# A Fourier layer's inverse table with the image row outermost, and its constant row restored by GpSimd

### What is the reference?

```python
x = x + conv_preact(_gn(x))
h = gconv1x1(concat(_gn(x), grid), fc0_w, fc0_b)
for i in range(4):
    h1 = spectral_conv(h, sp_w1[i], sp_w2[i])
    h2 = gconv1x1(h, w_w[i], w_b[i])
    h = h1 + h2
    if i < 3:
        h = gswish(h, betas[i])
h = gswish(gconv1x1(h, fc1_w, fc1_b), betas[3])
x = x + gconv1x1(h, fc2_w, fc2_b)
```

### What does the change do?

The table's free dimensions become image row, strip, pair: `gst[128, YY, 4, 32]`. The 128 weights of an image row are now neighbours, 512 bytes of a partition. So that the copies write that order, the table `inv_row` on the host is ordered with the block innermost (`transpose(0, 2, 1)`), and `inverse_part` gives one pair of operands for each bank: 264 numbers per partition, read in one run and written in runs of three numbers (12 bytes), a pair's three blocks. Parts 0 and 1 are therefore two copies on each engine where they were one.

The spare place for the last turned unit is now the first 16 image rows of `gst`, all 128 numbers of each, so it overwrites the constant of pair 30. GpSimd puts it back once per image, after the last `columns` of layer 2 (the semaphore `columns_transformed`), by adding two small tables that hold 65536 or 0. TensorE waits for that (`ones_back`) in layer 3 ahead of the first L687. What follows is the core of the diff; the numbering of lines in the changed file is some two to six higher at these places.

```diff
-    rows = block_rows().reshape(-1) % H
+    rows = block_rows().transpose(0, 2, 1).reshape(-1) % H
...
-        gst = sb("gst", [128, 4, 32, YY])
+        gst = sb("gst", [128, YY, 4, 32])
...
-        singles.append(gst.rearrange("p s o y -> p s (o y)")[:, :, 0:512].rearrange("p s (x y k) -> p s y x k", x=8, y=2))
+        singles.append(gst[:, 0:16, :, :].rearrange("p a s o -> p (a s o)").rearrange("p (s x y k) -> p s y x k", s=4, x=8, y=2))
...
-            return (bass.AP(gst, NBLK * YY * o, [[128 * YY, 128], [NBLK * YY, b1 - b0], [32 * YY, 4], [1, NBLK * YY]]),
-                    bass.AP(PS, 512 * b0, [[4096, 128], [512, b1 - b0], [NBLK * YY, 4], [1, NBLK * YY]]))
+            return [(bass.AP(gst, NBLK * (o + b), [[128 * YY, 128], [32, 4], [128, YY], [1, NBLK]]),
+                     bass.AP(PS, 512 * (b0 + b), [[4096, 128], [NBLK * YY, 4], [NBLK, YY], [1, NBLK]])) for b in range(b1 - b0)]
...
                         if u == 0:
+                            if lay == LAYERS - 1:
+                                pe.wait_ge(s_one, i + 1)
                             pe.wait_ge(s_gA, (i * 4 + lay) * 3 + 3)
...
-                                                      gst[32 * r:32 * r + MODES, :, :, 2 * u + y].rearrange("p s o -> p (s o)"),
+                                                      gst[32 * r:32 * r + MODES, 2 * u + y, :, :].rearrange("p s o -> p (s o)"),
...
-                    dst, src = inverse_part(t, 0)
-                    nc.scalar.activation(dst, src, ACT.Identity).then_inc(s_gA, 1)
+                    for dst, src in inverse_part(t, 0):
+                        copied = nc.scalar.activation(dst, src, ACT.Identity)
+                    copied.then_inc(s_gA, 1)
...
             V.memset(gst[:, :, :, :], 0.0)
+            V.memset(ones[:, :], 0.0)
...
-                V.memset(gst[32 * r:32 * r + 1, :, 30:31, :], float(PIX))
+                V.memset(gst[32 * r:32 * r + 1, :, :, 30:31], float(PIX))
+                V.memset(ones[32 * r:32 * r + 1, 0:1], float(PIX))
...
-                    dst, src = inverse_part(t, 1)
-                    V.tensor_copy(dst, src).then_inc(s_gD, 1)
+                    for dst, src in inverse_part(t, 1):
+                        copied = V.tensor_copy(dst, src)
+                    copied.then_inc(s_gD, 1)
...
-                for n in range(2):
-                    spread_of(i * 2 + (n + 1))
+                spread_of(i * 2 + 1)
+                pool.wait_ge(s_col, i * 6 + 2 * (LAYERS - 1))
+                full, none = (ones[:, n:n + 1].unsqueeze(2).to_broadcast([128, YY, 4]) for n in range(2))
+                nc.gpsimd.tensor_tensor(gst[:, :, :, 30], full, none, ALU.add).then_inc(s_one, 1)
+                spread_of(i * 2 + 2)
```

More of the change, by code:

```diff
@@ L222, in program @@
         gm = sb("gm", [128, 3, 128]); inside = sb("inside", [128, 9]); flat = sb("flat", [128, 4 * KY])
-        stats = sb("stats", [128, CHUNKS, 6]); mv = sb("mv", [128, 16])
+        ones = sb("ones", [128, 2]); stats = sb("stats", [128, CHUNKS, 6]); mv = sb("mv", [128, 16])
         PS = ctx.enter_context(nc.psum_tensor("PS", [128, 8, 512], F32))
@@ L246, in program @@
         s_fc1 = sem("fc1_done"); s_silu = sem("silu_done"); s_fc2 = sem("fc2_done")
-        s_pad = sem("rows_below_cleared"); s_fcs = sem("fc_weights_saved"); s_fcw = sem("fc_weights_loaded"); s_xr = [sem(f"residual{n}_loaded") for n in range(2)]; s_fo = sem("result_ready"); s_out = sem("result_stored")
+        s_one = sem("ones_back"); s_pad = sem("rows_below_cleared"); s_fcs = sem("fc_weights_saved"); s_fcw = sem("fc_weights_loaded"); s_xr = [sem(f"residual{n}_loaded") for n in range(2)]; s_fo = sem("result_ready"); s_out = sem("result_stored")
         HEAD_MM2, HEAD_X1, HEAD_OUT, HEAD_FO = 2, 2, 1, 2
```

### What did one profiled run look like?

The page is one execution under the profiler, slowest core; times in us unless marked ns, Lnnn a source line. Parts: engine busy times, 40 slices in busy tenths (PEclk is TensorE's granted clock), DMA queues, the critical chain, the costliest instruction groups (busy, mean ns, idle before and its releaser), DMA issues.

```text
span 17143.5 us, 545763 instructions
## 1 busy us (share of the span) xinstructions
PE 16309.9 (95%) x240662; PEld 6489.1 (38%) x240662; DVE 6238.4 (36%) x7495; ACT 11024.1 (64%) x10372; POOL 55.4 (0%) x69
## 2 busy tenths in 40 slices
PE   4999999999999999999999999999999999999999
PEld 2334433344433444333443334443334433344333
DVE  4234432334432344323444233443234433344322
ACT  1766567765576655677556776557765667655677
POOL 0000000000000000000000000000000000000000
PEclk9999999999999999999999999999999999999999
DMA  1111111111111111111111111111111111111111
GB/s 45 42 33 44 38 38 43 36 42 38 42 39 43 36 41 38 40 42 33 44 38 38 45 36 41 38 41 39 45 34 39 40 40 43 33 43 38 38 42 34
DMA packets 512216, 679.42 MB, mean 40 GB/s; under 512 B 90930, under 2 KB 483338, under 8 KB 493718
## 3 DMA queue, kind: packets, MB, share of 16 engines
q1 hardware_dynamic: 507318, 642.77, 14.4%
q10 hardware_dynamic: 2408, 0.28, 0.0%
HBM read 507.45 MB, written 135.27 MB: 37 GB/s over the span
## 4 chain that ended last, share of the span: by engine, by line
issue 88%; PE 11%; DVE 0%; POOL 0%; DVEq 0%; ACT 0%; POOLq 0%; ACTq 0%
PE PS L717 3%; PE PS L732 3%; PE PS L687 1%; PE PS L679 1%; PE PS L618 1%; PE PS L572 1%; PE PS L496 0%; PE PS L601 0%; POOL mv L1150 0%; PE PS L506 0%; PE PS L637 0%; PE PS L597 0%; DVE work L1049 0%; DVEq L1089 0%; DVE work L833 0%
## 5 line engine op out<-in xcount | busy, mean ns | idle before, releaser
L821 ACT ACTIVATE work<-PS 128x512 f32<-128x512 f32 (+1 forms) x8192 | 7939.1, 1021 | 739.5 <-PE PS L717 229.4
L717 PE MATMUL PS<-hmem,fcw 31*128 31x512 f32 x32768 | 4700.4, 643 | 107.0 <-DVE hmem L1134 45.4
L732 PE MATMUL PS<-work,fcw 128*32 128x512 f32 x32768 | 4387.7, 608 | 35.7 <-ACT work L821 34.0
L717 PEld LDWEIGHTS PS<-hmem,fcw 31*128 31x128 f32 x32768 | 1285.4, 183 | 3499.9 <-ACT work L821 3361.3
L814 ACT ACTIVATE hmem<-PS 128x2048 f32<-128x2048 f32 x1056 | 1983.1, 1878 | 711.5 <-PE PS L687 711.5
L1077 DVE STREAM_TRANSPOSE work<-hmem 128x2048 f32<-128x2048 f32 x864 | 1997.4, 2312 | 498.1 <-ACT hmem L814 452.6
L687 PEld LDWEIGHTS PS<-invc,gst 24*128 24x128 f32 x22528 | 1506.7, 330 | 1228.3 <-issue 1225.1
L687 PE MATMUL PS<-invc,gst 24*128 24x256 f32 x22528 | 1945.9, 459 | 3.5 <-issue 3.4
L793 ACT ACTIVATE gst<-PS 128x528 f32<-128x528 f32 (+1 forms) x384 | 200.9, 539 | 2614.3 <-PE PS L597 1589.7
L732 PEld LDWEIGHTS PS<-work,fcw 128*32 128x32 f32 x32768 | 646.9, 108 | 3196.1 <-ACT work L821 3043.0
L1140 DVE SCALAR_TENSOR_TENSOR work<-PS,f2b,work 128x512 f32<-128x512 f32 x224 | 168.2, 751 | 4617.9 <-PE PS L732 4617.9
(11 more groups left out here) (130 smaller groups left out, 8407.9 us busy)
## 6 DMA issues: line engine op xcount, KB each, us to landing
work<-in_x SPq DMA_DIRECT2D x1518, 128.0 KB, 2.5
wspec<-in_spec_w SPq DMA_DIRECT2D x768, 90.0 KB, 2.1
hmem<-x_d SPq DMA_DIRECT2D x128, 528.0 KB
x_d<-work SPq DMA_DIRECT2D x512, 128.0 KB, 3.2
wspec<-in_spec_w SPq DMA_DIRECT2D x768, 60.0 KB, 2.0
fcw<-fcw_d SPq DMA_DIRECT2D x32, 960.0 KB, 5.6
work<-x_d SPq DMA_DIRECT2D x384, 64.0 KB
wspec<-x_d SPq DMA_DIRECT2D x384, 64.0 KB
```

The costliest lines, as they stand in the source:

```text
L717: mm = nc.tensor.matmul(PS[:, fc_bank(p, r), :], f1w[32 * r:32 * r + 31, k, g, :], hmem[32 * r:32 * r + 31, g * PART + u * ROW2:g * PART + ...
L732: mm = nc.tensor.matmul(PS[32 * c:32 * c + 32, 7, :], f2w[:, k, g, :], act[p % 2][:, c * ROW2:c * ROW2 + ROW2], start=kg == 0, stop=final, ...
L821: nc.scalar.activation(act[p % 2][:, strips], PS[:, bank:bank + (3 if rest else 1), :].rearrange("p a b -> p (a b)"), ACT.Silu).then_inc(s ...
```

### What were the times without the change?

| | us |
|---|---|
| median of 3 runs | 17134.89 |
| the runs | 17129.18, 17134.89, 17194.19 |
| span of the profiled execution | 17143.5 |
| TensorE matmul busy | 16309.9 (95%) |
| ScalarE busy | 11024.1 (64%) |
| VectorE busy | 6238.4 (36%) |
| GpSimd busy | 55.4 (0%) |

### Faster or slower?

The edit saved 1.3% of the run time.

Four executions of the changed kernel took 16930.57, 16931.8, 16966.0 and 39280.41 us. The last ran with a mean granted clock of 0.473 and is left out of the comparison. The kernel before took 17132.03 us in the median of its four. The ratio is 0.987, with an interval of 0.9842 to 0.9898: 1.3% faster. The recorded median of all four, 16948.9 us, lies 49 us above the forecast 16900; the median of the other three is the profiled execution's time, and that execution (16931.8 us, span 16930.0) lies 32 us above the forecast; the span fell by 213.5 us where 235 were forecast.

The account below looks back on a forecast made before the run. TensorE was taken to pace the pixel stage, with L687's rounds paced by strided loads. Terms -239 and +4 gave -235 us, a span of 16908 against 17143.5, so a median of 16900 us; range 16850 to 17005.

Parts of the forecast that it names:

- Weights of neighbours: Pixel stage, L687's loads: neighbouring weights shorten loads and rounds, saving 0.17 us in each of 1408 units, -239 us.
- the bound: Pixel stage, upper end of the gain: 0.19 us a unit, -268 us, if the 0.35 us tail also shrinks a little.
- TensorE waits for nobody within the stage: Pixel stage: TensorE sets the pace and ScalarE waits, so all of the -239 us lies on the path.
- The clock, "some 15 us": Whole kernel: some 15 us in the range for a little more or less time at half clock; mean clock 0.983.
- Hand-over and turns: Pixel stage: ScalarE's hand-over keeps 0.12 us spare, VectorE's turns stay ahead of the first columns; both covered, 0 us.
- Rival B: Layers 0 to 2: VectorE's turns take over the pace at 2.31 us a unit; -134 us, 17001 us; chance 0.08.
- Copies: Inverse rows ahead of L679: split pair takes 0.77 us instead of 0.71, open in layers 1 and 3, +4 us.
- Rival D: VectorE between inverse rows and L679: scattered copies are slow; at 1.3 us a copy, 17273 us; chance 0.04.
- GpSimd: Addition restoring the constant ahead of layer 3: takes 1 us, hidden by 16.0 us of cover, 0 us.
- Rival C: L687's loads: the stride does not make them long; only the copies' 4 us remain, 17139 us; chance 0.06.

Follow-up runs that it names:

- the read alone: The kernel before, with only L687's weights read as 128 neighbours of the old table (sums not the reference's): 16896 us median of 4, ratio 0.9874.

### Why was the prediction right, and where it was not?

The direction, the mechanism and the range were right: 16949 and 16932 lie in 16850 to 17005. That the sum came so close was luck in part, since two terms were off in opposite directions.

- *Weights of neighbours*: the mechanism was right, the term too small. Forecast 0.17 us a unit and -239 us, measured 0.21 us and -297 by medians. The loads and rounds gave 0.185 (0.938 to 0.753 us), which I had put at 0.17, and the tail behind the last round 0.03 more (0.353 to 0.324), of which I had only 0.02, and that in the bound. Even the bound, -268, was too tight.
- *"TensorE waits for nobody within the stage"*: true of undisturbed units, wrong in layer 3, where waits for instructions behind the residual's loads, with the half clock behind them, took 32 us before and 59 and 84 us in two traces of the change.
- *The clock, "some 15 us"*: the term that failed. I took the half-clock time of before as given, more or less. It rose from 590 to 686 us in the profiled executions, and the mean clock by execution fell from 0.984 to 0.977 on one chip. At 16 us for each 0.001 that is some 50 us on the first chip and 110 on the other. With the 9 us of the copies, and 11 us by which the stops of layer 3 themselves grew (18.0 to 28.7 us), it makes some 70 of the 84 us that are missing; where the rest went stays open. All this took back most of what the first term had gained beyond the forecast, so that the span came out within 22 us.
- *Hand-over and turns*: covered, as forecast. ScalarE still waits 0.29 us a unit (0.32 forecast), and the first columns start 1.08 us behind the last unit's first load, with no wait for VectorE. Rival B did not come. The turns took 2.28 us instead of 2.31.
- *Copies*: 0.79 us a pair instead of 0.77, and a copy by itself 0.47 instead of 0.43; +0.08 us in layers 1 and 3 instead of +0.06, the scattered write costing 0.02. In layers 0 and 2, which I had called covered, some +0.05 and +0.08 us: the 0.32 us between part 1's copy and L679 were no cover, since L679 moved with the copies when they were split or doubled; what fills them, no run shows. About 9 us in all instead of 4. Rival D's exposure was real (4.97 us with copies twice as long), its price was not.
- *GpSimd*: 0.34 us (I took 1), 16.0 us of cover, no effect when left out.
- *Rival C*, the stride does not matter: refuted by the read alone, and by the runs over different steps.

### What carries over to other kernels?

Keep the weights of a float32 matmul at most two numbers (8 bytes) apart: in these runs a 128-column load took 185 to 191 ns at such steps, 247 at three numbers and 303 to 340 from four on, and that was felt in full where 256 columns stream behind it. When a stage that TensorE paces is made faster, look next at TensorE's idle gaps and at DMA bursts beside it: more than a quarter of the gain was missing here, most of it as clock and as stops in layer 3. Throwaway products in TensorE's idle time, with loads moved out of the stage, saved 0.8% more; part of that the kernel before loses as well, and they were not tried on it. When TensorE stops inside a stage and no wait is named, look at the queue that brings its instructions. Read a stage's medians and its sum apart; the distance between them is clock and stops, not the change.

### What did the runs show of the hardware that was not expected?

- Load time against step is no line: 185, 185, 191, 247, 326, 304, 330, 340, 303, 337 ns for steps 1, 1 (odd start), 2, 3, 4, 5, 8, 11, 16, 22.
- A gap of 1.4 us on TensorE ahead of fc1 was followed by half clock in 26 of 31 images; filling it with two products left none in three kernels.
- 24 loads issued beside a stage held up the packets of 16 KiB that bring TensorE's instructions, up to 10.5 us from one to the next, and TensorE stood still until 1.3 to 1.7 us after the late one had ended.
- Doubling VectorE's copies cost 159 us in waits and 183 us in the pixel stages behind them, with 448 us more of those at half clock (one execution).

========================

(THE PROBLEM) Using the entries above, extract exactly the span from the line with "### What is the reference?" to the line with "### What does the change do?", both lines included; leave out everything else.

(OUTPUT FOR THIS EXERCISE)
### What is the reference?

```python
x = x + conv_preact(_gn(x))
h = gconv1x1(concat(_gn(x), grid), fc0_w, fc0_b)
for i in range(4):
    h1 = spectral_conv(h, sp_w1[i], sp_w2[i])
    h2 = gconv1x1(h, w_w[i], w_b[i])
    h = h1 + h2
    if i < 3:
        h = gswish(h, betas[i])
h = gswish(gconv1x1(h, fc1_w, fc1_b), betas[3])
x = x + gconv1x1(h, fc2_w, fc2_b)
```

### What does the change do?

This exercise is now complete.